In his Foreword to The Cancer Biopathy, Chester M. Raphael, MD wrote "Wilhelm Reich, with unerring appreciation for the relatedness of all natural phenomena...included the orgasm as a subject for serious investigation. His studies eventually led to an inquiry into the exact nature of the energy expressed in the orgasm and to its demonstration not only in the living organism but as the common functioning principle in nature."
Reich's study of the function of the orgasm revealed that it had a four-beat rhythm, captured in his orgasm formula: mechanical tension--bioenergetic charge--bioenergetic discharge--mechanical relaxation. His energy investigations removed human sexuality, and the function of the orgasm, from the realms of moralism and lascivious emotions. His work makes it possible to begin to develop a picture of natural sexuality, by seeing sexuality as a biological energy function rooted in Nature. Reich's investigations show clearly that the orgasm regulates the energy equilibrium of the body and that this energy equilibrium is essential to physical and emotional health.
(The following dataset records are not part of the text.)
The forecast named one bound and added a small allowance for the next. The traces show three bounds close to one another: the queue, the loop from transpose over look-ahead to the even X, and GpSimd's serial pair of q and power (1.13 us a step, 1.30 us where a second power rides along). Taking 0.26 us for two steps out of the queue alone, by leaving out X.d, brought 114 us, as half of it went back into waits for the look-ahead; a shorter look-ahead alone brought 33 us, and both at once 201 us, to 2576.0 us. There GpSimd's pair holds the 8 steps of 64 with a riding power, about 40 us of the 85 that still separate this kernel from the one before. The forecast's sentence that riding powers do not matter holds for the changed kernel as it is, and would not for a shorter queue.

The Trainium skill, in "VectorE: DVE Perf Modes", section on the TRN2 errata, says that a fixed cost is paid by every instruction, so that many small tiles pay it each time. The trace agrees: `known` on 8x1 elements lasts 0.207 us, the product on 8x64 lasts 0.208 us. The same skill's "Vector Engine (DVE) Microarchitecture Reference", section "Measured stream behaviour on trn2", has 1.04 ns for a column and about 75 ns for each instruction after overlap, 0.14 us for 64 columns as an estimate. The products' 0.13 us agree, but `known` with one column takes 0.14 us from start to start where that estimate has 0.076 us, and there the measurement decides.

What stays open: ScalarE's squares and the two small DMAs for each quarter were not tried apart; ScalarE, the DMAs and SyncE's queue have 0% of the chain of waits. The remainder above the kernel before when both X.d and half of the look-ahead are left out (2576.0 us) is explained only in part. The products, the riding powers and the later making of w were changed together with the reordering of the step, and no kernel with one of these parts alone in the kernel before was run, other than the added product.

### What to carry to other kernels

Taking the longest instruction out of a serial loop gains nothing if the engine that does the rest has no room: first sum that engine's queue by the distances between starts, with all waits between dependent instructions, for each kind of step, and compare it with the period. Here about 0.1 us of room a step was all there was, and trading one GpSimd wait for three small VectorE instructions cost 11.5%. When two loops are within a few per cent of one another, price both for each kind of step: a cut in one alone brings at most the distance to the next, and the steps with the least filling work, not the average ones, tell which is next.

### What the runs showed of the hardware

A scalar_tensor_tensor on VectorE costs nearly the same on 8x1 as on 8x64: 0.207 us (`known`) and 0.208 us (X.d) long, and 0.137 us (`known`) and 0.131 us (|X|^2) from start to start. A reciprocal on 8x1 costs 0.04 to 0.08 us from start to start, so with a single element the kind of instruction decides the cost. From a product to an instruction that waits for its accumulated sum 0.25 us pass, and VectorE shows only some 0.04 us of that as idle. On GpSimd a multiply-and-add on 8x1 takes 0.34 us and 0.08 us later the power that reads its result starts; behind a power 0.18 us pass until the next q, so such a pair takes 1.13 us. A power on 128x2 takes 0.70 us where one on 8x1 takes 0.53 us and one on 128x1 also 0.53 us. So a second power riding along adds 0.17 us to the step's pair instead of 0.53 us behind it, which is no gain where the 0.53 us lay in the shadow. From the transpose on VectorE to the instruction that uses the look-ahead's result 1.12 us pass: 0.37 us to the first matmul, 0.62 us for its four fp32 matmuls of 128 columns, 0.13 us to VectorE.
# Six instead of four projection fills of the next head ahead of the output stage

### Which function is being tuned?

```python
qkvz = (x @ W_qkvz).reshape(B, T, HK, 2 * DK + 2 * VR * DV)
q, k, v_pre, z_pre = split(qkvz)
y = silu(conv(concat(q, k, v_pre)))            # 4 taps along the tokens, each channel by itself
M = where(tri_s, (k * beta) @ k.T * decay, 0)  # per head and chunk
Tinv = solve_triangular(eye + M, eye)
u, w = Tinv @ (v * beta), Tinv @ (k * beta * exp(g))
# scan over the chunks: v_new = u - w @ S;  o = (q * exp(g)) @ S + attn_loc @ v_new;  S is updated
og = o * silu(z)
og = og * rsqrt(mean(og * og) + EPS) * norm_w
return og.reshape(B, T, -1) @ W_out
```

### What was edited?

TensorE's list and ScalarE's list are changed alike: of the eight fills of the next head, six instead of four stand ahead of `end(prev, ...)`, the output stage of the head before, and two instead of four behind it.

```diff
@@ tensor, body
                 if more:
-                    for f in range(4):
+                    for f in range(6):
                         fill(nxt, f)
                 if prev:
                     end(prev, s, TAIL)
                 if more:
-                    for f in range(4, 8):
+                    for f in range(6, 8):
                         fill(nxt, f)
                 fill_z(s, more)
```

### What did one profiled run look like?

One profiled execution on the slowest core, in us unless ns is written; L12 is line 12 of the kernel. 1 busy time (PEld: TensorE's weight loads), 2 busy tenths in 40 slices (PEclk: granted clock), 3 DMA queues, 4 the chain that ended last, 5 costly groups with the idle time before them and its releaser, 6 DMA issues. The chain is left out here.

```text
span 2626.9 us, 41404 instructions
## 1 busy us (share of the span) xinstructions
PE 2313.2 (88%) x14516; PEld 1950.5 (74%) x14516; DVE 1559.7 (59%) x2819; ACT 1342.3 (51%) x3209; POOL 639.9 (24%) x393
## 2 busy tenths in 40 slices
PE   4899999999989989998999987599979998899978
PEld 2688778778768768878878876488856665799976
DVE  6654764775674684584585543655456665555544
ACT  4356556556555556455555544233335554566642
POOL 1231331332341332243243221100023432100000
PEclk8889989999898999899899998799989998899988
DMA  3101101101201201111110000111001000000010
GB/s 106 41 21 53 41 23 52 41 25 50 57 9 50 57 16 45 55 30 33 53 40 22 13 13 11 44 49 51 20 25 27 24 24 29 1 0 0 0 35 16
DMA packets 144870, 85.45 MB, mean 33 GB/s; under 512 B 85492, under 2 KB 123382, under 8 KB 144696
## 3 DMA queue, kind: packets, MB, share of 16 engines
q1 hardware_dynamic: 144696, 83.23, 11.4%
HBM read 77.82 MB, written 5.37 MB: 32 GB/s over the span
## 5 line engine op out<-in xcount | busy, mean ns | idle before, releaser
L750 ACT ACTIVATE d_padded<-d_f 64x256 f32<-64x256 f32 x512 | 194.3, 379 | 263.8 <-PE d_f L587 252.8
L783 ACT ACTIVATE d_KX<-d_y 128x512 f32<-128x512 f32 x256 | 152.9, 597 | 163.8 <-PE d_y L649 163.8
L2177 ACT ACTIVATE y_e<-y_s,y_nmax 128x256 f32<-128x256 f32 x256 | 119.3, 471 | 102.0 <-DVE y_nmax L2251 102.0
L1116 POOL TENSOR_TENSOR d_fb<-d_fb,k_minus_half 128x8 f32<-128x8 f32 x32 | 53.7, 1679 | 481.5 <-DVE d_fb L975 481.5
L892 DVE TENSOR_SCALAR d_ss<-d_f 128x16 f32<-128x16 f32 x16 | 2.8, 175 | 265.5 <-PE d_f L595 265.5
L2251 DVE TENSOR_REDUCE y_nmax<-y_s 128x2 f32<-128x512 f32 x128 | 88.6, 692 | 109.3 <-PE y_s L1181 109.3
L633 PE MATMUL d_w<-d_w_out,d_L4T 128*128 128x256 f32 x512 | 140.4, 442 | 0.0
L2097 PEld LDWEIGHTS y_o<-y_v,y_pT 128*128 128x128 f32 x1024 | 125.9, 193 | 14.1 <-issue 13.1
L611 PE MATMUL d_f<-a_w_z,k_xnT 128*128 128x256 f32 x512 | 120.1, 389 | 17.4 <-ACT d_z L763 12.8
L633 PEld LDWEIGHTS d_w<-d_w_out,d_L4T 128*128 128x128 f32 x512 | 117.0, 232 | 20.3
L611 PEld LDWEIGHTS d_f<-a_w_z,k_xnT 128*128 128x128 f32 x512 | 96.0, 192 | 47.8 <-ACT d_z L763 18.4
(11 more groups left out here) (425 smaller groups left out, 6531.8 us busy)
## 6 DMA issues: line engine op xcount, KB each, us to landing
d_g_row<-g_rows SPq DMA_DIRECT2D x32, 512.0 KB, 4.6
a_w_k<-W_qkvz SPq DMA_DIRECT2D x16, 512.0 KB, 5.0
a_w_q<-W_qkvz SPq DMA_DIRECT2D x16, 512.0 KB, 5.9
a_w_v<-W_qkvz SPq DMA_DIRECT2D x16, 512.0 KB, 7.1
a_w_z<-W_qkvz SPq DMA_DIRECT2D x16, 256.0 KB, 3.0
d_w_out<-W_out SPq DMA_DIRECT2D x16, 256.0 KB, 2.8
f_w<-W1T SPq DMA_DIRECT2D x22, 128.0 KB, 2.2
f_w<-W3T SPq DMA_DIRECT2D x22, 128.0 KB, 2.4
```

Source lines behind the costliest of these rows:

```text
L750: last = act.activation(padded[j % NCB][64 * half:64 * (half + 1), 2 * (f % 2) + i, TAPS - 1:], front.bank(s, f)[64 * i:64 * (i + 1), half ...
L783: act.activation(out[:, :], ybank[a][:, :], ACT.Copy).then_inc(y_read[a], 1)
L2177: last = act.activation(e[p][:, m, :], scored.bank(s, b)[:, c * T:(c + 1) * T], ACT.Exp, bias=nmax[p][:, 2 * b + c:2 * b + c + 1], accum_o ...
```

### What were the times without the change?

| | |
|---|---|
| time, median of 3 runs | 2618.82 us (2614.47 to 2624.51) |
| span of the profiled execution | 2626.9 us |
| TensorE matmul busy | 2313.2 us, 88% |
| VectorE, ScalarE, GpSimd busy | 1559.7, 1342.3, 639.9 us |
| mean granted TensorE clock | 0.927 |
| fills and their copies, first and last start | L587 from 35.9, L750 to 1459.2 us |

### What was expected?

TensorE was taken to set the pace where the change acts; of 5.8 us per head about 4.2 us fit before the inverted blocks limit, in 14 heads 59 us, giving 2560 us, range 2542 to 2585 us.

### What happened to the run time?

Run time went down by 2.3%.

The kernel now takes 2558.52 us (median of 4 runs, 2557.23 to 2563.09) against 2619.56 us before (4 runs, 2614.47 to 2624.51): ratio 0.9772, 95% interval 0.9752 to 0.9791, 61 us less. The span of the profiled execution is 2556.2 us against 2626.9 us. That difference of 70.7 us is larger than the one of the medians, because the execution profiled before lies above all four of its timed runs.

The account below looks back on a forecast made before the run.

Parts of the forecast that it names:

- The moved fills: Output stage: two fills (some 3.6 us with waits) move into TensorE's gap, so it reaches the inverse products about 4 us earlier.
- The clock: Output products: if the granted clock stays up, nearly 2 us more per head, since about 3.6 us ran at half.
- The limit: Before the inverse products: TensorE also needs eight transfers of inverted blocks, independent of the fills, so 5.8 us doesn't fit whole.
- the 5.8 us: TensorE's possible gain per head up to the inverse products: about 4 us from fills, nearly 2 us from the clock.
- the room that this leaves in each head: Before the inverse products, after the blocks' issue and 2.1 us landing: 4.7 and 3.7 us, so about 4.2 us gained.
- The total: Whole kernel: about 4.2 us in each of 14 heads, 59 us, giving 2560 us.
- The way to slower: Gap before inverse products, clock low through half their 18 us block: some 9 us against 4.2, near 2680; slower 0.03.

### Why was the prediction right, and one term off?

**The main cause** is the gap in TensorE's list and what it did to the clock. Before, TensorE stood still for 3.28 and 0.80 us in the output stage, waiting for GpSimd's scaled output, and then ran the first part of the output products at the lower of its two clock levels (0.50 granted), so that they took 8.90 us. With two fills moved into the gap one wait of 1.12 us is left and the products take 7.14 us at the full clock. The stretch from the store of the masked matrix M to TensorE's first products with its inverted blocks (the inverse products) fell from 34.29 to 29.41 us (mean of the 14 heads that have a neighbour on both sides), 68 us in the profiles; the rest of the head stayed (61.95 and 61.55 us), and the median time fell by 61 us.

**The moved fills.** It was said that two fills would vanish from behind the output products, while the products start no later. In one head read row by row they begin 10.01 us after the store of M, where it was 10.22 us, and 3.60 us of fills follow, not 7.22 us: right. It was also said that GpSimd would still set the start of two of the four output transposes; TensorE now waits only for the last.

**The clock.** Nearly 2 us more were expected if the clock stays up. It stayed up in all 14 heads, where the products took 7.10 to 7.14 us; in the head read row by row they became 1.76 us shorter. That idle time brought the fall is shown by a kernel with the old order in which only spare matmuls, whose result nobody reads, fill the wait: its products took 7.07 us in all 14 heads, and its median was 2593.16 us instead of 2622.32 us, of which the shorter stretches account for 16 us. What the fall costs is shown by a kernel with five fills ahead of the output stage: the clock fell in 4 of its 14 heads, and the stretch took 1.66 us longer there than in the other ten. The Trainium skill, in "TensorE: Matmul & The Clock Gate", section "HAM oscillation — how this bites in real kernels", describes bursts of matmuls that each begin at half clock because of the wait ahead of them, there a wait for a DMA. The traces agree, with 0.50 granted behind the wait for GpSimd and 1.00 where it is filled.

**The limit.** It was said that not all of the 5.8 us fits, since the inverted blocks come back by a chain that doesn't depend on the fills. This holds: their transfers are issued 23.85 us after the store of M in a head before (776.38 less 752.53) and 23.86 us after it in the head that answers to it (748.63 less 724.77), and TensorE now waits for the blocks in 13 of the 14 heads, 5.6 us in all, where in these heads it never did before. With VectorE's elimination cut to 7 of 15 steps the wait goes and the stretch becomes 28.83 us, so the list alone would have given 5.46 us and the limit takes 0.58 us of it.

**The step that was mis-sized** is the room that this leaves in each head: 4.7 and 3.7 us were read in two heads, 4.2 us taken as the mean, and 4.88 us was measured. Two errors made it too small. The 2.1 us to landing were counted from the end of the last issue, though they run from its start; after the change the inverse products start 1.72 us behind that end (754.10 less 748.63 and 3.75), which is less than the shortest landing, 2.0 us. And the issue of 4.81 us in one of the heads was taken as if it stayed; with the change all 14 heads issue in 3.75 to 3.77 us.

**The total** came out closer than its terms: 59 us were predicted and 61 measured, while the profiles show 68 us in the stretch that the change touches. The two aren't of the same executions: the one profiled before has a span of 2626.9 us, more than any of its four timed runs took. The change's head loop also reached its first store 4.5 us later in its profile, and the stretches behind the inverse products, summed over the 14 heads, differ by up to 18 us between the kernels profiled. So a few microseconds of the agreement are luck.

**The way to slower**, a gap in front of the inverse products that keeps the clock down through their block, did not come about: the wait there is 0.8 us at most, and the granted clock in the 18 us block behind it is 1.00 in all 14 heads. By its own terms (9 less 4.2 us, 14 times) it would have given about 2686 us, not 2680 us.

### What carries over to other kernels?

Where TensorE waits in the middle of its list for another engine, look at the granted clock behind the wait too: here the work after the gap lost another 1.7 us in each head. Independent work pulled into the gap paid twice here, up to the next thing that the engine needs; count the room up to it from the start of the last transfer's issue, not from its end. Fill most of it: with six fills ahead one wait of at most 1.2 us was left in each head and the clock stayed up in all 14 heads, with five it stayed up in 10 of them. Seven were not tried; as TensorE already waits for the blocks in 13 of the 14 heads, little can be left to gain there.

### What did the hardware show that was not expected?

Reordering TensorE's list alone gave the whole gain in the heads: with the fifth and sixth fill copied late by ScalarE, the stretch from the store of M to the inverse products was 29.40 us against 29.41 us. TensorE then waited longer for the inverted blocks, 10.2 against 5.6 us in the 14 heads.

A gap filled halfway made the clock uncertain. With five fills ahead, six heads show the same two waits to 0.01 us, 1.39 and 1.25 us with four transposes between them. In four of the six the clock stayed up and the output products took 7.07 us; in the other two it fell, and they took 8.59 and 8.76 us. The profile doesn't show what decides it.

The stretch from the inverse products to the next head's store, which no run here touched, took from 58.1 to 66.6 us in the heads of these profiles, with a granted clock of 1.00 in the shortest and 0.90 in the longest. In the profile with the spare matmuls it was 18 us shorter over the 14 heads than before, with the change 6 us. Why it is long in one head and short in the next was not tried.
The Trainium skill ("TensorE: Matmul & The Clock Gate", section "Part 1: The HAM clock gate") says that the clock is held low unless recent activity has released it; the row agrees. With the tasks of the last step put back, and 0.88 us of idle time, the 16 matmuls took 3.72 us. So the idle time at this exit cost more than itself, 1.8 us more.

Reich's research demonstrated that the sexual process is the productive life process itself, active in joy, artistic creation, intellectual achievement and procreation. In fact, it is clear that the orgasm formula is the life formula itself. The energy medicine of the future will be built upon such bedrock discoveries about humanity's bioenergetic roots in nature.
Reich's work continues to be pursued by researchers in Argentina, Brazil, France, Germany, Greece, Italy, Japan, Spain, the United Kingdom and the United States. His science, orgonomy, is slowly gaining the credibility it deserves. For eample, in Germany, medical and psychiatric orgone therapy are part of the national health program.
Can this body of scientific work now receive attention and scrutiny, so that what is found valid medically scientifically may be made available for the benefit of all? The future of medicine is in the hands of the practitioners of conventional and complementary/integrative medicine and their patients. A beginning has been made by Reich. A trail has been blazed toward a powerful, comprehensive energy medicine. Who will walk it?